その様子に、やっとグレイソンもいつもの穏やかな微笑みをアンに向けた。
「君という人は...。あれは最高の食事だったけどね。
ともかく、あの日君は魔力切れを起こしたのだろう。白タヌキが教えてくれた。魔力切れで火事に巻き込まれたら、それこそ精霊達が怒り狂うだろう。まったく。あの後嵐のような雨が降り、王都中の火はすぐに消えた。
店での事はウィルから聞いた。セヴァーン子爵夫人はその他の罪と共に適切に裁かれている。その他の罪が重すぎるから、君は気に病む事はない。」
「そう...でしたか...。」
雨はノワールとチャプが降らせてくれたのだろうと予想した。子爵夫人の罪状が気になったが、怖くて聞く事は出来なかった。
「セヴァーン子爵夫人の刑罰は...君は知る必要はない。もちろん魔法使いが減刑を願えば、法ですら覆せてしまうだろう。だが、それは適切に法に則るべきものだ。

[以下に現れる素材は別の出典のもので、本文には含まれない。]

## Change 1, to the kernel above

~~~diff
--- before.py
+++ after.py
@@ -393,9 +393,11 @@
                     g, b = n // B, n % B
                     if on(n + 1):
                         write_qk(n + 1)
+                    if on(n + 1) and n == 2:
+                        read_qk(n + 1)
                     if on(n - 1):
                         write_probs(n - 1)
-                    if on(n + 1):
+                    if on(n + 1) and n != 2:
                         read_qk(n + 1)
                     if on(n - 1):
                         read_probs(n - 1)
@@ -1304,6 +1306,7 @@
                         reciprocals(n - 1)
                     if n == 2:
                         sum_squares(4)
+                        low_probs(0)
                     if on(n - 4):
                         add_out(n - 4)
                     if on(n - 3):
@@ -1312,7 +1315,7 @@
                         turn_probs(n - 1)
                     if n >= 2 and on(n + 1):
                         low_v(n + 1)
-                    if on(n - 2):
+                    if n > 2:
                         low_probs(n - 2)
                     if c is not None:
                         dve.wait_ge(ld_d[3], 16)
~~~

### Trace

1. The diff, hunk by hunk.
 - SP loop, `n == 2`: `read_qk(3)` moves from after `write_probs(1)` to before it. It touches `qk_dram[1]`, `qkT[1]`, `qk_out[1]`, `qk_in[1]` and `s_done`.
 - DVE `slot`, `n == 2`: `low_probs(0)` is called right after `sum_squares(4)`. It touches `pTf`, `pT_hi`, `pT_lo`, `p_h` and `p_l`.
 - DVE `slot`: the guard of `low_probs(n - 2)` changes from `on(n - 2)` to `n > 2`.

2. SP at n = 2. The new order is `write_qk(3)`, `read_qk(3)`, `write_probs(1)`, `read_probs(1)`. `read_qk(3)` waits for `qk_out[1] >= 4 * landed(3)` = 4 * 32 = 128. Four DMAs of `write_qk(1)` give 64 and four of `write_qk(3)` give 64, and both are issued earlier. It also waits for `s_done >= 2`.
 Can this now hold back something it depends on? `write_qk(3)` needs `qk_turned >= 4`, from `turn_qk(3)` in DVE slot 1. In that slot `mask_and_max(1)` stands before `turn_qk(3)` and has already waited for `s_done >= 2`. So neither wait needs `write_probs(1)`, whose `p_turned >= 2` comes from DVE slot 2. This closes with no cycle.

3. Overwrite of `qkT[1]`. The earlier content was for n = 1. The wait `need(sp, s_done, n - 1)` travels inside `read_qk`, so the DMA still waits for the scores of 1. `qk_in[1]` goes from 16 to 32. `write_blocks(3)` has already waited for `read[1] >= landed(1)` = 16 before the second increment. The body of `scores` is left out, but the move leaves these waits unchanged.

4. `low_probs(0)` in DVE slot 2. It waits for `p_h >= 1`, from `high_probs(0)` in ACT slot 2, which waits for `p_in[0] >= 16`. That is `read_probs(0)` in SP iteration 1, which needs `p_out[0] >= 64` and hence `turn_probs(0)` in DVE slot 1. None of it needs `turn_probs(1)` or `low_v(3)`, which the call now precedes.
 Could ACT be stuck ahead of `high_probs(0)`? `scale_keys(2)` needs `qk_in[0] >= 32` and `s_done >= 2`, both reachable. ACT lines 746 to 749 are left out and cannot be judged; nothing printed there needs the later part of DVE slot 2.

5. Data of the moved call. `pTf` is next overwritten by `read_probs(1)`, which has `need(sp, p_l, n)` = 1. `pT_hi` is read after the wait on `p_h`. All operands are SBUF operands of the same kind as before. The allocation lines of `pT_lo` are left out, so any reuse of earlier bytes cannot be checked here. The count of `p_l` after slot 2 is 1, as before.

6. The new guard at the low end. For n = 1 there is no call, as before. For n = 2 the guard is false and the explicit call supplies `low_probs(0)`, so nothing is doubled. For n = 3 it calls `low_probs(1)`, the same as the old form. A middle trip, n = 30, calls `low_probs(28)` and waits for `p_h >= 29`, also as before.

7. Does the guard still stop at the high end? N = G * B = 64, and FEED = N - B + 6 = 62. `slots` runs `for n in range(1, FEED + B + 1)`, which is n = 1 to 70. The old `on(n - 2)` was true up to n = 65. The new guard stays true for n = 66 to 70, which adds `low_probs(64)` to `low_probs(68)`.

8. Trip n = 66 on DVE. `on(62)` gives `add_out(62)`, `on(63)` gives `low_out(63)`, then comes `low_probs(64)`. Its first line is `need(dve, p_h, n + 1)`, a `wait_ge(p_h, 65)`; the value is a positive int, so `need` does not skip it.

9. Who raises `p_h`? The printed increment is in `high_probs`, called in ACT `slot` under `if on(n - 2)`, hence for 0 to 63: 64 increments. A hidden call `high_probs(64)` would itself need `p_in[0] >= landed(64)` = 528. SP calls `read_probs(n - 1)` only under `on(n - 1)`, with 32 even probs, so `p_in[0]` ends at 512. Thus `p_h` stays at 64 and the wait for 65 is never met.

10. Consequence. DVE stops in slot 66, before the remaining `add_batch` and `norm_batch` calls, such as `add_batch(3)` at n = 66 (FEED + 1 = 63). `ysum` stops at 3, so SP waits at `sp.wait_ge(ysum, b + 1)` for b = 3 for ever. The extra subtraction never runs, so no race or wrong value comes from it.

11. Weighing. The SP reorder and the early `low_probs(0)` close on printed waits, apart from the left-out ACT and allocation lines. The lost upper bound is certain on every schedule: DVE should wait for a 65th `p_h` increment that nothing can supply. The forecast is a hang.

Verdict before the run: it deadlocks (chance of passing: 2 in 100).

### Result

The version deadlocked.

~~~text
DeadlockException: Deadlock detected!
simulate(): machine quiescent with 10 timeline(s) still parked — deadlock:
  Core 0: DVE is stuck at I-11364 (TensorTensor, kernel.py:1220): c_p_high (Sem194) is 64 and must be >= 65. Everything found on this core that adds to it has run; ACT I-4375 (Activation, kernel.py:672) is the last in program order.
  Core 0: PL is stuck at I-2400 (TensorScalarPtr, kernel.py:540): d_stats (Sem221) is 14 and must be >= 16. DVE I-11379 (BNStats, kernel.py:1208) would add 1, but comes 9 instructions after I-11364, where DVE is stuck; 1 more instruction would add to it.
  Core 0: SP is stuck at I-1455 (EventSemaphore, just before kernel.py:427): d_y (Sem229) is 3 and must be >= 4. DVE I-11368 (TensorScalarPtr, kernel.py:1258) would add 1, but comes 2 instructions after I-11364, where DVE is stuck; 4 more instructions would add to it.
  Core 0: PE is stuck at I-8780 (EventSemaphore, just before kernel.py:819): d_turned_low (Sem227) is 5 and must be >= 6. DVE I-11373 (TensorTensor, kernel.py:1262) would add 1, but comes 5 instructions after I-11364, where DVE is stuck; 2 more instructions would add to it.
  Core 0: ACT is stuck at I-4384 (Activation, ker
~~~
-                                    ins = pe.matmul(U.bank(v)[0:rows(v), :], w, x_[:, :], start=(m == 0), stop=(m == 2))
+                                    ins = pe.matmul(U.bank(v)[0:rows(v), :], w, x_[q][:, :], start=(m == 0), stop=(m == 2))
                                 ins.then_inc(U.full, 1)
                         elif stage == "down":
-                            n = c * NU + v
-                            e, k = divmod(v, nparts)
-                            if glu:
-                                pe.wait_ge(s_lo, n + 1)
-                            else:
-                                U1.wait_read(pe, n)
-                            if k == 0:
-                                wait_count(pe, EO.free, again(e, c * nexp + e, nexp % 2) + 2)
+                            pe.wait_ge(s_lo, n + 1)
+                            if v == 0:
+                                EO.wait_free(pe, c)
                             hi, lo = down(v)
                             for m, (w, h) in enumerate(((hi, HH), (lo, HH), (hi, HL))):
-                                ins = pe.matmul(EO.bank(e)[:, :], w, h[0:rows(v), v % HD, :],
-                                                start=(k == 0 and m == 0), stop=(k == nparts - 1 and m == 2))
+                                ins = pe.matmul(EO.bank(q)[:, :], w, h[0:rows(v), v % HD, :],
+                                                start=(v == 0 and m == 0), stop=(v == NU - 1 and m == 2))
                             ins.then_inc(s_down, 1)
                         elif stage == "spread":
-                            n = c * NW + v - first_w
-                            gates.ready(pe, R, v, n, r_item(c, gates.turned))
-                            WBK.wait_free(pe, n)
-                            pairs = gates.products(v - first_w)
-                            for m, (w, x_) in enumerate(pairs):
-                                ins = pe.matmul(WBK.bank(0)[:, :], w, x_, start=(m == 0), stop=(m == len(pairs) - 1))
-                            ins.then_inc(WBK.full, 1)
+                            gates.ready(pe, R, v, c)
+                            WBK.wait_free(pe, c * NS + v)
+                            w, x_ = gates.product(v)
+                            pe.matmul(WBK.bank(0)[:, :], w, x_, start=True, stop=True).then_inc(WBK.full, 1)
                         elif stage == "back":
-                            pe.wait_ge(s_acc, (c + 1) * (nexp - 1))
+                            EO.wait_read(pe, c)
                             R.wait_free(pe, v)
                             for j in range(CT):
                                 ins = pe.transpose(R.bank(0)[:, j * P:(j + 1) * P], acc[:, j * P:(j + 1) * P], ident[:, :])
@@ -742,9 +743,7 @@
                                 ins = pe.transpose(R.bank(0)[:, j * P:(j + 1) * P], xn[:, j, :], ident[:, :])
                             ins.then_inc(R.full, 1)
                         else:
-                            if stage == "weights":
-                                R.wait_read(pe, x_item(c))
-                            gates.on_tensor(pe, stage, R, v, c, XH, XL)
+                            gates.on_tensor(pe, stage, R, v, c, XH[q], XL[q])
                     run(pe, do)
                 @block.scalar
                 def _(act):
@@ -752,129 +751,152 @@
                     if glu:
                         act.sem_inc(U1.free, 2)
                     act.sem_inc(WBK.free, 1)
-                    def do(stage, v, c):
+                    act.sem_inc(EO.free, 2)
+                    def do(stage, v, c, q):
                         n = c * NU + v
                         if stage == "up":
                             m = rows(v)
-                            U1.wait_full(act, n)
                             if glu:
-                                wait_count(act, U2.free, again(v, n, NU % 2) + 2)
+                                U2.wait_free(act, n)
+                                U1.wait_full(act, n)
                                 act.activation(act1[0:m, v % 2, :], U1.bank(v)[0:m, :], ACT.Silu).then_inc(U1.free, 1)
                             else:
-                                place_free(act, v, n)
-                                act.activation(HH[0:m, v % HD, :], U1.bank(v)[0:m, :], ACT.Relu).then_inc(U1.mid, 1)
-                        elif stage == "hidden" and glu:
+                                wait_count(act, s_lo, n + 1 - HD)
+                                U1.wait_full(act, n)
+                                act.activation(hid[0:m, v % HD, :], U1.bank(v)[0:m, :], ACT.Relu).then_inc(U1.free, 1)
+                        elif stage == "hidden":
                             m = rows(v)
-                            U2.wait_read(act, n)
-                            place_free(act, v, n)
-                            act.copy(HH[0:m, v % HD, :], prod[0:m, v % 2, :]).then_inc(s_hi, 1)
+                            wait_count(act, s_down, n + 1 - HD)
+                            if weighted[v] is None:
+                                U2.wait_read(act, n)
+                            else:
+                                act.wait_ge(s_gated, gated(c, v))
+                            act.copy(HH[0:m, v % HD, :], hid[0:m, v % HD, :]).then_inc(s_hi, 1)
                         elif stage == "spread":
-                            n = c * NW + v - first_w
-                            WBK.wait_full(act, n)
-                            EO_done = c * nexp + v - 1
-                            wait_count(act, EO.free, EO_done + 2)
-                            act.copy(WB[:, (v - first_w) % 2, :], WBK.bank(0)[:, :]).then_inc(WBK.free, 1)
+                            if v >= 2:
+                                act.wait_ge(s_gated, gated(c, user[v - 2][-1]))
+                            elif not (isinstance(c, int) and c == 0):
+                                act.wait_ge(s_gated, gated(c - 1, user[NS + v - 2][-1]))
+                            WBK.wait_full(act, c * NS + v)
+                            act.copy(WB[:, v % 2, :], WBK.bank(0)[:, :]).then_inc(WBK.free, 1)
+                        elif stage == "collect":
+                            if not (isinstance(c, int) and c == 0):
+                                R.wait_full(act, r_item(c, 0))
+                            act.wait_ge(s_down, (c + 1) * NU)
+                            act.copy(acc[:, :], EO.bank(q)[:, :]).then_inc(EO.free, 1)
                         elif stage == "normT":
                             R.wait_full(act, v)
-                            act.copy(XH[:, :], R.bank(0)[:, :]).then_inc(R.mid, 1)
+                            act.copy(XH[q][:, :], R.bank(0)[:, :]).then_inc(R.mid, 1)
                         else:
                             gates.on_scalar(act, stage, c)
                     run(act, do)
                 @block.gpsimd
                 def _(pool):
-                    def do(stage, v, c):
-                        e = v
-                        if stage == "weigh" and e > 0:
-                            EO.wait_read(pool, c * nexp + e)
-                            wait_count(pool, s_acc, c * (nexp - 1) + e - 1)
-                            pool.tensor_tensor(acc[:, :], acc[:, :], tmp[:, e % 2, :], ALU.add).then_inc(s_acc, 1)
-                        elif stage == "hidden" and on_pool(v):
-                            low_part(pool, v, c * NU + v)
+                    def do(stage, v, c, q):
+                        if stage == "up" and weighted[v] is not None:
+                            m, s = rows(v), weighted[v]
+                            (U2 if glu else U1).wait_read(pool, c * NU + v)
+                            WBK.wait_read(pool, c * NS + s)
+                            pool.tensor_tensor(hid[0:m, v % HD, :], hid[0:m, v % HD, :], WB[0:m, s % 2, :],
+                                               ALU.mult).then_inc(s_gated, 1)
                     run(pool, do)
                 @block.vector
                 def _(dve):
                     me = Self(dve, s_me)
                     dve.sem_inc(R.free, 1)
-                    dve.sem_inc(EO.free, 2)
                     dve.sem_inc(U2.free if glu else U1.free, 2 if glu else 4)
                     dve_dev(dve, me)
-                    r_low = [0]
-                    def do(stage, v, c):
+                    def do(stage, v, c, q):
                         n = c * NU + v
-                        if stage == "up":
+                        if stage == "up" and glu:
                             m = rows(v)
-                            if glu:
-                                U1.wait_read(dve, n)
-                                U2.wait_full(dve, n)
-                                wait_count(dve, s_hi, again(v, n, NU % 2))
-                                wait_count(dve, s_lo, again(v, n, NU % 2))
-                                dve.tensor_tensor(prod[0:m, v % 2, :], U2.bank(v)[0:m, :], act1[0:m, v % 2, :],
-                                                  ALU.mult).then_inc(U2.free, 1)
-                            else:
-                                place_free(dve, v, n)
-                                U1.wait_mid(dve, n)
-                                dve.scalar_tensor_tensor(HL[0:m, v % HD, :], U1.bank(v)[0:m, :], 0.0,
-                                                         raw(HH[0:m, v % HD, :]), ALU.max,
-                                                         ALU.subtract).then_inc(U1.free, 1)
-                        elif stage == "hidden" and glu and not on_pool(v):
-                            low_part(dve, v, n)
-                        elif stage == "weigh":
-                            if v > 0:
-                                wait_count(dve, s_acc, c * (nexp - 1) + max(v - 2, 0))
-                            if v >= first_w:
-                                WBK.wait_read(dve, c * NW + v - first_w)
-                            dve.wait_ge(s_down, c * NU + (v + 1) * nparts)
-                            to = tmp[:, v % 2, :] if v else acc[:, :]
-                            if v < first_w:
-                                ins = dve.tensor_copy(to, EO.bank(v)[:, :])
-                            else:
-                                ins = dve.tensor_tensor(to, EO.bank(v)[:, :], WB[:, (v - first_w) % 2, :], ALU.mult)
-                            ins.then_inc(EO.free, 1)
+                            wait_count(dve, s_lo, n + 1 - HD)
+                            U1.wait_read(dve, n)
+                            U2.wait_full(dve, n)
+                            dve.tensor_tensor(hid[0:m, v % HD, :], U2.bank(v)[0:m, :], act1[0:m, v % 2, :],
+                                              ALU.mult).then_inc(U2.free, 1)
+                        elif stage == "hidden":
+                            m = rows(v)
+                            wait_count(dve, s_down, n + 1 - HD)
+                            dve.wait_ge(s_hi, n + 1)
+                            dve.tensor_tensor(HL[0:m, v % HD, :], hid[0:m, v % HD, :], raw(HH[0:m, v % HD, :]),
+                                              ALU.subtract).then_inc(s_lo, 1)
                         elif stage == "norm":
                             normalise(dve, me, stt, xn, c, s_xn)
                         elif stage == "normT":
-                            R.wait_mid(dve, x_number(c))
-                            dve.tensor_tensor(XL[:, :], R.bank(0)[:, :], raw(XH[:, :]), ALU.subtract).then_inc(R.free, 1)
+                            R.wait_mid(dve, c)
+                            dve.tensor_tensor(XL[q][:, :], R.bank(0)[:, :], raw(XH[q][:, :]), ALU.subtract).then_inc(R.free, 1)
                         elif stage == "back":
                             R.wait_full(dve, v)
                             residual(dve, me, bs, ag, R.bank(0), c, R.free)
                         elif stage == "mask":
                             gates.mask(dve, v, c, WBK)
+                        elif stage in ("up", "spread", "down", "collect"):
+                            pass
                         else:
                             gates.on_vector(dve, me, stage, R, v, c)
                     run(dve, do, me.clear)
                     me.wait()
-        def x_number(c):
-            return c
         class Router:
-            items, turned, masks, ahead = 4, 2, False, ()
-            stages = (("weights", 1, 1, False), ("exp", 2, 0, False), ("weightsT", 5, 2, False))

その他民から税を毟り取り、その上に成り立つ貴族などもとより断じて許されないものだ。」
グレイソンはアンに詳しい刑罰を伝えなかったが、実体はアンの想像よりもはるかに厳しく、惨たらしいものだった。己が虐げてきた民達に、苛虐の鞭に打たれ続けるようなものだった。
「あの、ちなみに白タヌキちゃんはいますか?精霊達がいなくて...。」
「ん?あぁ、白タヌキならばほら、下だ。あそこで寝転んでいる。」
グレイソンは窓から下を指さした。
その近くにフウ達も揃っていたため、アンは安堵した。
そのまま窓から白タヌキ達を眺めていると、
グレイソンの腕が、アンを優しく抱き締めた。